За границей Воробьеву долго не удавалось связаться с русскими эмигрантами, он голодал и даже вынужден был раза три обращаться за подаянием. Ночевал на заброшенном угольном складе, проникая туда сквозь дыру в заборе. Наконец обратился за помощью к датским социал-демократам, которые и купили ему билет до Парижа. Только тут он сумел встретиться с эмигрантами и получить из кассы взаимопомощи десяток франков. Дали ему и направление на временную работу, на разгрузку барж.
Шотман, в свою очередь, рассказал товарищу, как попал в Париж. Ему все же было полегче — выручали деньги Вийка, а в Берлине тамошние эмигранты помогли устроиться в недорогом пансионате. Из Берлина он написал в Гельсингфорс жене и дождался от нее ответа. Катя сообщала, что дома все спокойно, из посторонних никто Александром Васильевичем не интересовался, так же как и на работе. Это означало, что охранка так и не напала на его след и можно было возвращаться обратно. Однако до конца отпуска, обговоренного с начальником мастерских, оставалось еще недели две, и он решил во что бы то ни стало разыскать Ленина и рассказать ему обо всем, что произошло в Гельсингфорсе. Покидая Берлин, он не сообщил домой об этом, попросив товарищей, если от жены придет письмо, сразу же переслать его в Париж.

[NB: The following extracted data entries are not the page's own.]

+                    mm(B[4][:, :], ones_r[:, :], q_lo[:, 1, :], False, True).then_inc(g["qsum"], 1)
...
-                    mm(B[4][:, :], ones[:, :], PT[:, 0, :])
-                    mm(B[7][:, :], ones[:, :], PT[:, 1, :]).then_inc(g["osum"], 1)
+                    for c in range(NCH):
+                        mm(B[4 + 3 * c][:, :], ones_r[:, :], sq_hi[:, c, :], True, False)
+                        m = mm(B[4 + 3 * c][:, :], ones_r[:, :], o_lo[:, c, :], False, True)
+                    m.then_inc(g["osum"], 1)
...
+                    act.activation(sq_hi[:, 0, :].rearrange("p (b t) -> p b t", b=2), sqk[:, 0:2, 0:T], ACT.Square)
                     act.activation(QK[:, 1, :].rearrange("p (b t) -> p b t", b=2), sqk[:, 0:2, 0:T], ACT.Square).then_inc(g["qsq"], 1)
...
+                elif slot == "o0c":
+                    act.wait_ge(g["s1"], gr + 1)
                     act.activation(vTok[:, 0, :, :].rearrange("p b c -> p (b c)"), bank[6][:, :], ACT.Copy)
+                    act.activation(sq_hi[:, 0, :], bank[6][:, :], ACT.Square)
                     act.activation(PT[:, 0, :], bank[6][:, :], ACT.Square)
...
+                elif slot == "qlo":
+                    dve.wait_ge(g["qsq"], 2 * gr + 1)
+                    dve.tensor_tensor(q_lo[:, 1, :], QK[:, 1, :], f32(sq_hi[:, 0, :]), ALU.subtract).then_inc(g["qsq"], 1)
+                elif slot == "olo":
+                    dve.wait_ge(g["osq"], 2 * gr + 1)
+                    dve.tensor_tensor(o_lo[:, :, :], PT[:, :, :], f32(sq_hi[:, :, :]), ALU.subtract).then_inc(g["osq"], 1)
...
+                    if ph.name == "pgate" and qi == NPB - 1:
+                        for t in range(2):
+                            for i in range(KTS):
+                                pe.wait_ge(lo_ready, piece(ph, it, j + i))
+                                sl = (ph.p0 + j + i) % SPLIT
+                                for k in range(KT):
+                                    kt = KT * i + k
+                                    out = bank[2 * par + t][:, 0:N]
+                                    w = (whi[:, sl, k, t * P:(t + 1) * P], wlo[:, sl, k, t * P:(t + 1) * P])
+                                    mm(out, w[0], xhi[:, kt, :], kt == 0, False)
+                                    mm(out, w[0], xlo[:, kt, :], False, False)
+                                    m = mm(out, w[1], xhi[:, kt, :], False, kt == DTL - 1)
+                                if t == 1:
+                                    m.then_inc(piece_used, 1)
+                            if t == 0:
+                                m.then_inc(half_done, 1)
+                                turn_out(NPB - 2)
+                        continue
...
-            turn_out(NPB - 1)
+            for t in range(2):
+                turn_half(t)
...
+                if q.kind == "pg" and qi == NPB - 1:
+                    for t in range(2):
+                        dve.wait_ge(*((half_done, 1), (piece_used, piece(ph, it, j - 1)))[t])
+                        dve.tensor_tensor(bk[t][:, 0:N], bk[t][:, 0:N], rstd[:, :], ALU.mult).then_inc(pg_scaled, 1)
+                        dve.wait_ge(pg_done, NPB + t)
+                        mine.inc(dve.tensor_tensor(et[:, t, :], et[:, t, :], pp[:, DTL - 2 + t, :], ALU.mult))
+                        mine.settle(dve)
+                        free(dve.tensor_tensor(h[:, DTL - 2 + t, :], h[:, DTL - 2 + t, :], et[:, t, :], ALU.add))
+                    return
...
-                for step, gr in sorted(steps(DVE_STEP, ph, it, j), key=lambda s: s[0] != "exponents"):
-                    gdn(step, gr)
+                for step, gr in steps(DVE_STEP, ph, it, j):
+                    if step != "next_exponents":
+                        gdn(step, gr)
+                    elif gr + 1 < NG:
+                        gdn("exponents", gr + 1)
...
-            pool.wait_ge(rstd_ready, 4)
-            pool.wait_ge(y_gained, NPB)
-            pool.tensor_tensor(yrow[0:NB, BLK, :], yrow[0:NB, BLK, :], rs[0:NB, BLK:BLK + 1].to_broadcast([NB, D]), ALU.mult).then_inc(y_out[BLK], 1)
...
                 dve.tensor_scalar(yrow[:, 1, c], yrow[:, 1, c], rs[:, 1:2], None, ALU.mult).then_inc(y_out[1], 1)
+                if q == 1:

За разговором друзья не заметили, как дошли до небольшого бистро на углу улицы. Сквозь зеркальное стекло витрины виднелось небольшое помещение с несколькими столиками, из которых лишь два были заняты. Они вошли, сели в углу. Хозяин бистро, худощавый француз, одетый в белую полотняную куртку, возился за стойкой. Вот он повернулся, держа в руке два стакана, наполненные белесой, похожей на молоко жидкостью, бросил на пришедших беглый взгляд и подошел к столику, за которым сидел грузный мужчина в сером помятом костюме. Грузный кивнул в сторону Шотмана и Воробьева, что-то сказал негромко. В ответ хозяин бистро лишь передернул плечами. Он поставил стаканы, сел за стол и стал что-то оживленно рассказывать собеседнику. Тот внимательно слушал, наклонившись вперед. Оба время от времени отхлебывали абсент.

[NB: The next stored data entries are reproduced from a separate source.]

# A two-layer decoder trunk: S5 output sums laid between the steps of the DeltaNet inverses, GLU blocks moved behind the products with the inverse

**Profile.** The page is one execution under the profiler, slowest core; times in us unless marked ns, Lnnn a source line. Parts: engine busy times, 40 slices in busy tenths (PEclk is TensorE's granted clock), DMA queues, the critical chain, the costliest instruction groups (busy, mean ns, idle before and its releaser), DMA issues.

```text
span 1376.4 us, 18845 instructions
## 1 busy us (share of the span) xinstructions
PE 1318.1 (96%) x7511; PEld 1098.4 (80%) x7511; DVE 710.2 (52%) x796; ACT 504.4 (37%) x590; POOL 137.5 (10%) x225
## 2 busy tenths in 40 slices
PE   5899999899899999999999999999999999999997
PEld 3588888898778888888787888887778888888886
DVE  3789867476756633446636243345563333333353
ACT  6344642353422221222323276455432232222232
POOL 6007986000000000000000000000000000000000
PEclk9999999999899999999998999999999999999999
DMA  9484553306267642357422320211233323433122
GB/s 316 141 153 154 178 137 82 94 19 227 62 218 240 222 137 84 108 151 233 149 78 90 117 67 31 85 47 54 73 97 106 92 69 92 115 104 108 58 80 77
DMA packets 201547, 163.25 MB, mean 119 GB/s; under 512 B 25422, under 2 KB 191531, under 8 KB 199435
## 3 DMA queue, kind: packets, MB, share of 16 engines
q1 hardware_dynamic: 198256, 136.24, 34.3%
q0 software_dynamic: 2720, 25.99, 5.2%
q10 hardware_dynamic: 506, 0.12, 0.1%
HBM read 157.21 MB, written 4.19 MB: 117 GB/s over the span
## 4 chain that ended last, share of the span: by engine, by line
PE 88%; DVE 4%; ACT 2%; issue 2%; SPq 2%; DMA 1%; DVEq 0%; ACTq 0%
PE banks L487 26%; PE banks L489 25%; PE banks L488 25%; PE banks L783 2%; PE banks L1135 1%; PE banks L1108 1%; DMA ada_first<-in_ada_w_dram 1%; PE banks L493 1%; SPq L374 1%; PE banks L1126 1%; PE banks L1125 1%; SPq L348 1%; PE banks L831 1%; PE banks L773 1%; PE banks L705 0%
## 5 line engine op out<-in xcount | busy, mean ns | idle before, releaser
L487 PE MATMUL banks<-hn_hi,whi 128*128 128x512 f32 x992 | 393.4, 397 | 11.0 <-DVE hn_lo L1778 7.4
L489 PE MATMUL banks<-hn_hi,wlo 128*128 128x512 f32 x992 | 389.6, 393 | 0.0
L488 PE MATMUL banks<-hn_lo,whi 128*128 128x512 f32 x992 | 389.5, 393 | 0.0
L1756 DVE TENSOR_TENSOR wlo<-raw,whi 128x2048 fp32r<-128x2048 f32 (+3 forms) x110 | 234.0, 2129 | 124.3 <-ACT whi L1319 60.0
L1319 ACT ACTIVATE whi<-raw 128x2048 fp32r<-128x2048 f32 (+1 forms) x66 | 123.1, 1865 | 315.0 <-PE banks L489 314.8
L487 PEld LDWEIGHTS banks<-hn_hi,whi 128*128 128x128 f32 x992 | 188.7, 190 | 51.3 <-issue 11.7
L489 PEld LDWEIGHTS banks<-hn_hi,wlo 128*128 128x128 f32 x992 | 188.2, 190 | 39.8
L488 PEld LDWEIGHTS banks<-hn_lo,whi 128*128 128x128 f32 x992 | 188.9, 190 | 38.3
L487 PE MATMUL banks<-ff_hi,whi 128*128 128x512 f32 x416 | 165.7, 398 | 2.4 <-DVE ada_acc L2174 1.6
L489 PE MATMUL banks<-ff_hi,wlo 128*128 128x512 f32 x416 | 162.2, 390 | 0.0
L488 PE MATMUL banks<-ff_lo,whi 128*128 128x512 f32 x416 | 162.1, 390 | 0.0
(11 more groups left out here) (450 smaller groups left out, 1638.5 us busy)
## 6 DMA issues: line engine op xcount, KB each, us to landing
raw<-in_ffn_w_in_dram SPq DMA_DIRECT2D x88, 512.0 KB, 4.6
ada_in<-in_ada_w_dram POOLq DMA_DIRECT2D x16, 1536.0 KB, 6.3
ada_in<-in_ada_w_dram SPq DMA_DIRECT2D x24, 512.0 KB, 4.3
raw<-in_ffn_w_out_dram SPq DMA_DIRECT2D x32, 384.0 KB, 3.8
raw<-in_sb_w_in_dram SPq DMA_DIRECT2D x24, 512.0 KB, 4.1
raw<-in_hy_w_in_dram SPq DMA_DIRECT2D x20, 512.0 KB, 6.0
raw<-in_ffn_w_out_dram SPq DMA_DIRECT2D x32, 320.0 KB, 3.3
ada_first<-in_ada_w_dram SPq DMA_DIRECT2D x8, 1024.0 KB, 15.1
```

За ближайшим столиком трое посетителей молча и сосредоточенно расправлялись с бифштексами. Александр Васильевич перехватил голодный взгляд Воробьева, устремленный на полные тарелки.
— Право же, — сказал он сердито, — это уже хамство. Видел же хозяин, что мы пришли, а сам сел с приятелем абсент глушить! Сейчас я ему скажу.

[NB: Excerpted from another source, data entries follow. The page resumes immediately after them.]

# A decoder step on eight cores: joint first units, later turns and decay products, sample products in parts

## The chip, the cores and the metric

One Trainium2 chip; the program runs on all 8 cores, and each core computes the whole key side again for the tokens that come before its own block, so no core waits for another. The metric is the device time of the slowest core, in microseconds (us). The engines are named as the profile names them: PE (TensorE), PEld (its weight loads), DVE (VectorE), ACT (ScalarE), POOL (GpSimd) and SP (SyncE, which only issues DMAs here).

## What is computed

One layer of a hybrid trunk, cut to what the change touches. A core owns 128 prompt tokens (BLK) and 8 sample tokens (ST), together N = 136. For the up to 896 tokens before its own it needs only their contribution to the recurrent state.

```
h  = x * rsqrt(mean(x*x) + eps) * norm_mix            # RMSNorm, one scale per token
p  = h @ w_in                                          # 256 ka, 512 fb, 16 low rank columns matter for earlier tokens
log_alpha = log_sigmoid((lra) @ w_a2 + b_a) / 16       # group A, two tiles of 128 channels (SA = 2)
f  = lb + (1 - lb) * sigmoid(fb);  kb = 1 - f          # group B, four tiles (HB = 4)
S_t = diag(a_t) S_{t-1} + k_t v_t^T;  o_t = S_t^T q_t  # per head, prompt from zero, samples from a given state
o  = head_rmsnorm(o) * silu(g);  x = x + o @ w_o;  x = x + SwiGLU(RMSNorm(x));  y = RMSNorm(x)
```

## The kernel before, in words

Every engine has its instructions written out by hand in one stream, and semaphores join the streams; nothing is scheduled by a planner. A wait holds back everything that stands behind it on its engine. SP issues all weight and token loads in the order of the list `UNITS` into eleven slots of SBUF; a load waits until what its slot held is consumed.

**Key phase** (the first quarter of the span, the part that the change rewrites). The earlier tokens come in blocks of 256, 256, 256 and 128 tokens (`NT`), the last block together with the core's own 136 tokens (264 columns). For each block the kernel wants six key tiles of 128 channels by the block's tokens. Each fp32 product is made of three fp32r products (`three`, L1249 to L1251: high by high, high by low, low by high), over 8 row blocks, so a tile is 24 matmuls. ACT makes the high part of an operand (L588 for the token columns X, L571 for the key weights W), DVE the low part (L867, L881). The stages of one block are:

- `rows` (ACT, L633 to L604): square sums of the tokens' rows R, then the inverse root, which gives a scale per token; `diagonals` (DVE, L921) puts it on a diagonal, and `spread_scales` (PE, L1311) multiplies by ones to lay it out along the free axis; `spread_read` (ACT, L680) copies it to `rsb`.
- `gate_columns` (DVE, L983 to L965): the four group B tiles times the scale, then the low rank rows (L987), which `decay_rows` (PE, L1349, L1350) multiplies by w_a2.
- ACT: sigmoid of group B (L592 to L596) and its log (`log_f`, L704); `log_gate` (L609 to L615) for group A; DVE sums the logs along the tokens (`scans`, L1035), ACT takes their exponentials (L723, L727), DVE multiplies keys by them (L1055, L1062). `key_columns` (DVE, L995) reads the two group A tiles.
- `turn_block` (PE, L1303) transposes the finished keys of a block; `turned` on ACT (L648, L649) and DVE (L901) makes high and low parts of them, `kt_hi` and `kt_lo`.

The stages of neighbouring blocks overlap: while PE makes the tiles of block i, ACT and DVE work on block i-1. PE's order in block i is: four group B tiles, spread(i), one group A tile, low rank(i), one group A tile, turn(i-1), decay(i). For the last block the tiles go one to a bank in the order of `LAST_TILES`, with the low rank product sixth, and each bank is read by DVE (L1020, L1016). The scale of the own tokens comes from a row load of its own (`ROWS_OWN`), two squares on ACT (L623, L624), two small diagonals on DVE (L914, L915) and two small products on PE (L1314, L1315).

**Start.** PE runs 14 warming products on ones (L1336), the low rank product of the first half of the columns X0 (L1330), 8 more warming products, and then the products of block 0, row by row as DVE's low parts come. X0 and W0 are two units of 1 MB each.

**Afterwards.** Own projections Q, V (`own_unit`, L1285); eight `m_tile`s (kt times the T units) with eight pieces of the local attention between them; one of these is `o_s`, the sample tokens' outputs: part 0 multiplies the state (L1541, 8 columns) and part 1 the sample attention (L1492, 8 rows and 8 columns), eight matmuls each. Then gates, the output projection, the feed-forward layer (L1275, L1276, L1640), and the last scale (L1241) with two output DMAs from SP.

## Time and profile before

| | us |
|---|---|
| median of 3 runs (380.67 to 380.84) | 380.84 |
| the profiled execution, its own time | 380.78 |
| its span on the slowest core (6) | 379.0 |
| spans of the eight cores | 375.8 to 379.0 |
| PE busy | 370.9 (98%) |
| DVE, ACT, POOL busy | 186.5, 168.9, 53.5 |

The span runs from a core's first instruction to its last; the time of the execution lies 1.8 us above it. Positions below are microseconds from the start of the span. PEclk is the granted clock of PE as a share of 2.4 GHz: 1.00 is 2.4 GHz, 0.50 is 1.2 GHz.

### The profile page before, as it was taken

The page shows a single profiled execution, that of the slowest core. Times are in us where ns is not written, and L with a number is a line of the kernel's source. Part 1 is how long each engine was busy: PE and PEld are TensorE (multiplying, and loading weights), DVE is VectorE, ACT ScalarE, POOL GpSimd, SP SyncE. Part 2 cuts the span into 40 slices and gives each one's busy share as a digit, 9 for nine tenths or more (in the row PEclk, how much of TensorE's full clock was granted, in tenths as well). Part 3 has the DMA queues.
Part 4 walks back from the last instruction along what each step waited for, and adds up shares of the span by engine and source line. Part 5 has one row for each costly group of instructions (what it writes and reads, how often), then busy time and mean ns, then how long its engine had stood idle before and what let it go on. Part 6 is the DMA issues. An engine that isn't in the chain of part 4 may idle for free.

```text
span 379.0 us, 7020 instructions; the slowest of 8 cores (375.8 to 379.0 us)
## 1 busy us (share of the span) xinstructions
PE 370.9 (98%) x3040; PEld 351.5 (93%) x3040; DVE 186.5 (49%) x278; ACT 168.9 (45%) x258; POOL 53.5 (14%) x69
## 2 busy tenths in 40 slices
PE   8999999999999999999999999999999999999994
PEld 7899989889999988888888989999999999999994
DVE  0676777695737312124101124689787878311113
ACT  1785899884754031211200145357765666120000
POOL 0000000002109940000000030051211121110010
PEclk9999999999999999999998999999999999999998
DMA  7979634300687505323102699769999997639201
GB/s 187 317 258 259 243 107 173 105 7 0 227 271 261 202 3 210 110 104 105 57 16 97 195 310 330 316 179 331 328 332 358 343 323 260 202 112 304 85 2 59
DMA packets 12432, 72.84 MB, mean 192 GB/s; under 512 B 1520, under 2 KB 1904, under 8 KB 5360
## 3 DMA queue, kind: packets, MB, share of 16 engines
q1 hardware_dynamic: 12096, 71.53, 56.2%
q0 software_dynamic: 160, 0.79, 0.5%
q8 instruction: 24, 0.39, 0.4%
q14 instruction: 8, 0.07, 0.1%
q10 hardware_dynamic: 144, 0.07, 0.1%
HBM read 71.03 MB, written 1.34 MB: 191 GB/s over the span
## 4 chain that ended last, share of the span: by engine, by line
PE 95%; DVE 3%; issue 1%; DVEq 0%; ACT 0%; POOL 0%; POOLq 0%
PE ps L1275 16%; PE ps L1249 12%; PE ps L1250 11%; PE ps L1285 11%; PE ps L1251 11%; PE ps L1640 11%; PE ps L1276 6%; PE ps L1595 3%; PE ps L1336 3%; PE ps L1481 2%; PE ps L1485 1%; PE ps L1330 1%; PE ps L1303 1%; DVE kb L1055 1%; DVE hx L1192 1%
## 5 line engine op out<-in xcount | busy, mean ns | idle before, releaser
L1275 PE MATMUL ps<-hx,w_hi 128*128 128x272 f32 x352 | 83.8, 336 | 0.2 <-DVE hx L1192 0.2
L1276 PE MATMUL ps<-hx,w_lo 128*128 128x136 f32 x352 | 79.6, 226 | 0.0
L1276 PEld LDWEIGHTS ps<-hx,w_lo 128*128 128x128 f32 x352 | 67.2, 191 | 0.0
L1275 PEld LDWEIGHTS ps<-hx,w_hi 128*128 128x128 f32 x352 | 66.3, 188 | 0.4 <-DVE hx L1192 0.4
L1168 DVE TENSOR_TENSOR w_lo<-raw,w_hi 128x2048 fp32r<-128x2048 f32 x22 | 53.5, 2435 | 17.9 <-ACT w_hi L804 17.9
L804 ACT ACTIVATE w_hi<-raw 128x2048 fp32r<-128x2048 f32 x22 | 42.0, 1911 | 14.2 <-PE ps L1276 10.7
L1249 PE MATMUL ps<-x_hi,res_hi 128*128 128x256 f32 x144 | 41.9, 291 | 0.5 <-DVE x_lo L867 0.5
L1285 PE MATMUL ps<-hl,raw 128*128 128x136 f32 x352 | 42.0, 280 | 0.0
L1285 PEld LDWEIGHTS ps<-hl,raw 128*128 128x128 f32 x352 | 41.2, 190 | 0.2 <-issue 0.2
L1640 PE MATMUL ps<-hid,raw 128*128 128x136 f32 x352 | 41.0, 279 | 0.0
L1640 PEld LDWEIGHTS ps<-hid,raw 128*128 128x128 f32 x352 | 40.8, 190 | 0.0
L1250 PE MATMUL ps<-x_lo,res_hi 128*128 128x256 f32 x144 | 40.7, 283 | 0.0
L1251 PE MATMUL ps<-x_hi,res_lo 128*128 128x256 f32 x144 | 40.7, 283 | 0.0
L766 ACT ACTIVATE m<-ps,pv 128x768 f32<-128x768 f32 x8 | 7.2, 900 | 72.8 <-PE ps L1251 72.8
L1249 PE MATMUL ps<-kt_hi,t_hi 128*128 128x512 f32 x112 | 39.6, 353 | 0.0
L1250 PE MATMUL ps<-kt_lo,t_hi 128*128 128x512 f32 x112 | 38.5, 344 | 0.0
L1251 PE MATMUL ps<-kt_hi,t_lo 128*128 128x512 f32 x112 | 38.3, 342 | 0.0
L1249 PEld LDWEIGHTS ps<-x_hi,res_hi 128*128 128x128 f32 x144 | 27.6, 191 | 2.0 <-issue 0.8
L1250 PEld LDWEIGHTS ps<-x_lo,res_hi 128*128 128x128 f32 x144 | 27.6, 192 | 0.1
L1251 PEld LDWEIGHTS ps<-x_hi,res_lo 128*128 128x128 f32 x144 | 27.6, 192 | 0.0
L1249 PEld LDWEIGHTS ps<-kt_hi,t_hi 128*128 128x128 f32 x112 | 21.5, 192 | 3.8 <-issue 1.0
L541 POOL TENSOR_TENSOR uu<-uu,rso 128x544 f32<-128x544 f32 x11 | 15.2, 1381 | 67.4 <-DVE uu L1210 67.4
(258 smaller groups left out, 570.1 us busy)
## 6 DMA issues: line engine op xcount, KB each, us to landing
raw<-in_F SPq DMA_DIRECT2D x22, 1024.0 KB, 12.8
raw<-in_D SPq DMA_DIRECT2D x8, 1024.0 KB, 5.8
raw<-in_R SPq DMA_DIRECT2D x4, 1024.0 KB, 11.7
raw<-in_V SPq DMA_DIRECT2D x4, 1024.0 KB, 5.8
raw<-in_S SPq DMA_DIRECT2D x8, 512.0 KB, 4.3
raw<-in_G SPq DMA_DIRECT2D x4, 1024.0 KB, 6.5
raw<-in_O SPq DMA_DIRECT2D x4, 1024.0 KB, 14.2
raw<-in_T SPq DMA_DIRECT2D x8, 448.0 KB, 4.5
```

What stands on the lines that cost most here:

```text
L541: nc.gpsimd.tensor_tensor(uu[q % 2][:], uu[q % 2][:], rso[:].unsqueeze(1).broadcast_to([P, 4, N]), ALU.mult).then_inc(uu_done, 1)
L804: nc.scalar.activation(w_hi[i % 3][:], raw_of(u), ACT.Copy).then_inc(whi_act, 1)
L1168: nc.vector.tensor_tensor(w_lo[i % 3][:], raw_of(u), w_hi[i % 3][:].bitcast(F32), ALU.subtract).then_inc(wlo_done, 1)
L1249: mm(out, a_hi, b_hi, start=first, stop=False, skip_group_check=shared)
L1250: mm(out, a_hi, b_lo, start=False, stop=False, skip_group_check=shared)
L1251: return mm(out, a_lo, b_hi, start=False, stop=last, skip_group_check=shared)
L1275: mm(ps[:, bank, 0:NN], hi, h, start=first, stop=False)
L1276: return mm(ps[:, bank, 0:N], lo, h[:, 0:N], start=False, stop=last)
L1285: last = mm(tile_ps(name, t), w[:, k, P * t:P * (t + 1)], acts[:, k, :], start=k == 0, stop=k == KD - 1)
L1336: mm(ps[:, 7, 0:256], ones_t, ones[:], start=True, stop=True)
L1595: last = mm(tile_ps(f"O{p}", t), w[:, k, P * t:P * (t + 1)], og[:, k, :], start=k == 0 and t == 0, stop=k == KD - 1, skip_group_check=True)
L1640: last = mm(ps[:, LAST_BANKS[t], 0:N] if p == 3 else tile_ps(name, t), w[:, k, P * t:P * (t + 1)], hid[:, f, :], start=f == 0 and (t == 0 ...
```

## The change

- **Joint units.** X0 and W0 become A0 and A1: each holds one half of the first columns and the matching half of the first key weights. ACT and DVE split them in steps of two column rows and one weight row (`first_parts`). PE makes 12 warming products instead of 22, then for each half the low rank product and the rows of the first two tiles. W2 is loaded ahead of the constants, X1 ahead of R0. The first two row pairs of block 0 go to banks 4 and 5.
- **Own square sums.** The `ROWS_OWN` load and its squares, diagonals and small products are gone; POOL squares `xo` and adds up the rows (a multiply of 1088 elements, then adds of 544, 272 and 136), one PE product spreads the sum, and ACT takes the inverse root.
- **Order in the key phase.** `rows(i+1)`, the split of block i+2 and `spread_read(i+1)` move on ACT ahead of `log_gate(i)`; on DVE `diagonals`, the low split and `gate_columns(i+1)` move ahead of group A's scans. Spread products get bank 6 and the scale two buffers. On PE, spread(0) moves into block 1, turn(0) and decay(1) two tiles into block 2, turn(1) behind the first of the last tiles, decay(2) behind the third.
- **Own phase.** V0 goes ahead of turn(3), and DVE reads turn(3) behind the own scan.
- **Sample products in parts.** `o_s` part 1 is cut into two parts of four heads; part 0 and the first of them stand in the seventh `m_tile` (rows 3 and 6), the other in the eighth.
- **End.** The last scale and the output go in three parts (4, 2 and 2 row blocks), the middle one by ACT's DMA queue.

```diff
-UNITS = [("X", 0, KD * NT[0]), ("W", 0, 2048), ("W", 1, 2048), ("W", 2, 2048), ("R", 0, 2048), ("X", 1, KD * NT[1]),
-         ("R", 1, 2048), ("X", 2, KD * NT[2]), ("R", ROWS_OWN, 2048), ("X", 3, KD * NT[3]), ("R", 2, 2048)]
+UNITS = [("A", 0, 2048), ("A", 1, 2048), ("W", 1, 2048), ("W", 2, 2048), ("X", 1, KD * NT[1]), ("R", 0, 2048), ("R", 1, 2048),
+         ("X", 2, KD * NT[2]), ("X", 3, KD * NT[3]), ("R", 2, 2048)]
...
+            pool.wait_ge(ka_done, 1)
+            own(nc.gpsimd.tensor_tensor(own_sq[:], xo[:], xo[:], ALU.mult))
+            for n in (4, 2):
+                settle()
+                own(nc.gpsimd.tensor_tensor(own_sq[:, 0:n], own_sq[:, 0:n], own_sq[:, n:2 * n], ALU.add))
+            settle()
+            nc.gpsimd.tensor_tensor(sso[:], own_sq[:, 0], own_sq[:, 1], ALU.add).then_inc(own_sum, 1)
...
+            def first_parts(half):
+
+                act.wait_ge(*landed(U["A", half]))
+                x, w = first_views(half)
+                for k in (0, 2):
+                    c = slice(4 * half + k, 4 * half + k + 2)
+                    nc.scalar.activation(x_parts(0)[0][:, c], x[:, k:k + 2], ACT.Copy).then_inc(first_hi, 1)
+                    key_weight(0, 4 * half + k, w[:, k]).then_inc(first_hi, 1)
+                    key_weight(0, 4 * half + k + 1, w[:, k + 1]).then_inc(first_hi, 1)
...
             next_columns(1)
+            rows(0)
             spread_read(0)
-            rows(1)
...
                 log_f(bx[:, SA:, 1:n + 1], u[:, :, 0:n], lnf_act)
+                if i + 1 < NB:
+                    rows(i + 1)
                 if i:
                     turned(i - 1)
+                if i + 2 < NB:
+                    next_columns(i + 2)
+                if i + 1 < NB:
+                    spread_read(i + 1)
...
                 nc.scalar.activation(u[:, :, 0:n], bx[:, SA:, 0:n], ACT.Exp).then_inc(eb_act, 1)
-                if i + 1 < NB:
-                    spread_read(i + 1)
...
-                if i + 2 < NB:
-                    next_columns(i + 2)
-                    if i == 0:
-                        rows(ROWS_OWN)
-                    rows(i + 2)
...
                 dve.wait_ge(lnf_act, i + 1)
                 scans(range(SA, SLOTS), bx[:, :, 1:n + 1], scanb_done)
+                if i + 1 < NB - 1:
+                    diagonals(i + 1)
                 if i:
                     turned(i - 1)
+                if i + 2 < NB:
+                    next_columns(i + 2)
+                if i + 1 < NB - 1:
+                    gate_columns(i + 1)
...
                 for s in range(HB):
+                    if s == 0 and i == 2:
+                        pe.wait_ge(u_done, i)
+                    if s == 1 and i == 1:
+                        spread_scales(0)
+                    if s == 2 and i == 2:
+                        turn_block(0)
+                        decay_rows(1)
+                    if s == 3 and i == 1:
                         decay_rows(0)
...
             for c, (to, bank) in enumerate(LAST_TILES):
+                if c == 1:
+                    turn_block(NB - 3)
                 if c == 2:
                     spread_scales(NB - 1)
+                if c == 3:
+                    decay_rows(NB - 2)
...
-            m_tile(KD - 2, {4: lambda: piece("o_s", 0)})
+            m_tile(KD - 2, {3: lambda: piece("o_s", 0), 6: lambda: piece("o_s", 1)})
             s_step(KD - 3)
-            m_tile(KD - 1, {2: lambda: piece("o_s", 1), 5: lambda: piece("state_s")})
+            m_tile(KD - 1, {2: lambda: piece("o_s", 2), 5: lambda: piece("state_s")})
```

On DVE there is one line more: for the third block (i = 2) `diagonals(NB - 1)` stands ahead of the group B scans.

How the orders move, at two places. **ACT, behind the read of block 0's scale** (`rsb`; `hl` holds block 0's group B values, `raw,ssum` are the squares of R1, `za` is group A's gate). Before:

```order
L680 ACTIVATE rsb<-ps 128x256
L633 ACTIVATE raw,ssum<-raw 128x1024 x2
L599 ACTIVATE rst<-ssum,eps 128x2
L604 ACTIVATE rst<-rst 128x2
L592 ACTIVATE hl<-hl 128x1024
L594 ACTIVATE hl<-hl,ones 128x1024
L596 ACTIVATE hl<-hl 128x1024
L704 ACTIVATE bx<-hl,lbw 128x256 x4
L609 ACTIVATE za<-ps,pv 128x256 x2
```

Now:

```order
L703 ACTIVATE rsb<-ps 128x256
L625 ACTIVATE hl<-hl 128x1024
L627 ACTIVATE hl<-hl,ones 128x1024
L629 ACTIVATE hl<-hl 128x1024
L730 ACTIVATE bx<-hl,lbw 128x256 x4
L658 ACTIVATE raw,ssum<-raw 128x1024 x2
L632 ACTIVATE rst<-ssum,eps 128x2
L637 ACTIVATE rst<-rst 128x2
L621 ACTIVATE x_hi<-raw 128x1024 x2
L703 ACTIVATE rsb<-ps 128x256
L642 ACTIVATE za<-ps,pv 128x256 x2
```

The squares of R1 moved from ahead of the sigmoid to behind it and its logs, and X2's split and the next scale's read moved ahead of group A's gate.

— Напрасно кипятишься, Саша, — мягко возразил Воробьев. — Куда нам спешить? Подождем немного…
Но Шотман уже махал рукой хозяину:
— Эй, мсье!
Буфетчик скосил глаза в их сторону, но вновь отвернулся, продолжая болтать с грузным собеседником. Шотман окликнул его погромче. Хозяин поставил стакан абсента, неторопливо поднялся, подошел. Выражение его лица не предвещало ничего хорошего. Немного владевший французским языком Воробьев попытался объясниться:
— Извините, мсье, но мы уже ждем почти четверть часа.
— Ну и что? — грубо спросил хозяин.
— Мы хотели бы…
— А мне плевать, чего там вы хотели! — заорал вдруг взорвавшийся владелец бистро. — Какого черта вам тут надо? Убирайтесь вон, грязные иностранцы!
— Но почему? — растерянно переспросил Воробьев.
— Я вам что сказал! — бушевал хозяин. — Живо выкатывайтесь отсюда.
Шотман не понимал по-французски, но по тону и по выразительному жесту хозяина, указывавшего на дверь понял, что их попросту выставляют. Кровь бросилась ему в голову, и он резко вскочил из-за стола. Тотчас же быкообразный дружок хозяина тоже встал со своего места. Выжидательно повернулись в их сторону соседи за ближним столиком.
Воробьев подскочил к товарищу, схватил его за руки.
— Саша, Сашенька, не горячись, не надо! Нельзя нам здесь в скандал, никак нельзя.